While I personally find the sometimes strident book-thumping of the more vocal twelve-step proponents off-putting and think that Crispin's insights (which I've linked before) into both the strengths and the contradictions of AA ands its brethren are fairly spot on, I want to emphasize a separate praisworthy point about these programs, aside from Crispin's very true note about their admirably anarchist organization: they are not advocates. In part, this is a necessary function (lack of function?) of their innate anarchy. Without leaders and spokespeople, without a capital-O Organization, without a governing body or a system of overall consensus, the program can generate no positions. But I think it worth mentioning nonetheless that AA and NA and al-Anon and others are not prohibitionist. They assume the existence of drugs and alcohol. They do not presume that anyone who drinks is an alcoholic or that anyone who uses drugs is an addict; they do not lament the existence of drugs and alcohol anymore than overeaters anonymous laments the existence of food or gravity.

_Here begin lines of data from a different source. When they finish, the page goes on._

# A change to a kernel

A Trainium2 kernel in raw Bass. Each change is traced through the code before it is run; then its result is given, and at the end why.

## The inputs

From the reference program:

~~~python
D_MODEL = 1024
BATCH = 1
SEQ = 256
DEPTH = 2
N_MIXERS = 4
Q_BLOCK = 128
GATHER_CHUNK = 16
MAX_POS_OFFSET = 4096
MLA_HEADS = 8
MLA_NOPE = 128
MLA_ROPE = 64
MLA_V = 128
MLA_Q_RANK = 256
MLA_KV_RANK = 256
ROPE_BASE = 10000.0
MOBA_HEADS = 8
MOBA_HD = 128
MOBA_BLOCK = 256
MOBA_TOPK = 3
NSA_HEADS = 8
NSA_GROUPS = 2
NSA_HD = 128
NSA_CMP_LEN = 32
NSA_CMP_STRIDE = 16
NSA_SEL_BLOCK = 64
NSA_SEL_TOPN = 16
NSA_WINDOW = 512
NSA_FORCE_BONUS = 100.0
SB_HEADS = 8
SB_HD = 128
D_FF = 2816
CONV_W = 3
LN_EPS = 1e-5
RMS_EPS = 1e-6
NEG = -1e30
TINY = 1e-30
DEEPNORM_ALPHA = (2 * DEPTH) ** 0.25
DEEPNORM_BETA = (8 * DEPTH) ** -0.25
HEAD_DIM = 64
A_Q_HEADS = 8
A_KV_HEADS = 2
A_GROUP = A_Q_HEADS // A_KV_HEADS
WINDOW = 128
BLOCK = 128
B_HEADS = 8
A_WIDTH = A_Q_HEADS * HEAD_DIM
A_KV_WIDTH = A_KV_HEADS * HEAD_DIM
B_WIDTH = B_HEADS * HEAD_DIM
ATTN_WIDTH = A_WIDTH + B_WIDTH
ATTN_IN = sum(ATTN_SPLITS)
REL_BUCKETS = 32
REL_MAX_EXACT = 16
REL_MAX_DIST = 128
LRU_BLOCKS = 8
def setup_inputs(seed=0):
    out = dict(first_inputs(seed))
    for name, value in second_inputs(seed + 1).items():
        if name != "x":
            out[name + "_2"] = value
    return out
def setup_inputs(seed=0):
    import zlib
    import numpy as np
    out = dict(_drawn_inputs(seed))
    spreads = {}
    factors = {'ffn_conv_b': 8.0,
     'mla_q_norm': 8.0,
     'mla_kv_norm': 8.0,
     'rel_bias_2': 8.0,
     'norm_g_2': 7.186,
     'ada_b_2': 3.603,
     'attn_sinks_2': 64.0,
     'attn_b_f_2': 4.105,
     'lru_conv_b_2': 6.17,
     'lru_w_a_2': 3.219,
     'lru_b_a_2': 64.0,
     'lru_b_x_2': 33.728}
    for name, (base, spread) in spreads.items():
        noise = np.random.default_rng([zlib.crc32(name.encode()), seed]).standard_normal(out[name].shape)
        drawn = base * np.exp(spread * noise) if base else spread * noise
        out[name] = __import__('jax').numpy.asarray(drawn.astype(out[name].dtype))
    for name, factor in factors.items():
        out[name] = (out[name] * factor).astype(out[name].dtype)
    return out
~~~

That isn't to say that twelve-steppers aren't a bit judgemental outside of the rooms. Believe me. I live with one. They are fond of idetifying alcoholics, and almost any character flaw or habit of bad behavior becomes "acting like an addict." But even in judgment I have never, to my recollection, heard a twelve-stepper announce that the problem is that our society doesn't take alcohol, marijuan, heroin, ad inf. seriously enough.
Treatment facilities, on the other hand, are business ventures, and prohibitionary public policy is good for business, not only because the courts and prisons funnel thousands of people into treatment every day, but also because addicts like my brother who are insincere in their desire for recovery use treatment facilities as means of escaping and preempting social, financial, and legal problems. I mean, my brother didn't go into the Greenbriar because he truly believed himself to be an addict and sincerely wanted to stop using opiates; he went in because he had been passing bad checks and wanted to prove to friends, family, and employers that he was willing to change, either to avoid legal action or to get our financial support should some store or bank decide to take him to court.
Thus do you find these scammers and snake-oil salesment forever decrying the perfidious influence of drugs, as if drugs were animate agents, capable of evil intent. And you will also note that even the softer-seeming confidence men of the treatment industry, those who loudly regret draconian sentencing rules, push for a system of "decriminalization" that ultimately maintains prohibition but replaces jail terms with court-adjudicated probationary treatment programs.
23 comments:
human dignity aint worth much against monetary profit.
I don't know, what does a place like Greenbriar hurt? Seems like a reasonable business model, responsive to market conditions, like a speakeasy or a crackhouse but on the other end of the food chain. Being "treated" by a chiropractor for a broken spine is only dangerous if said chiropractor is incompetent and ambitious as well as dishonest.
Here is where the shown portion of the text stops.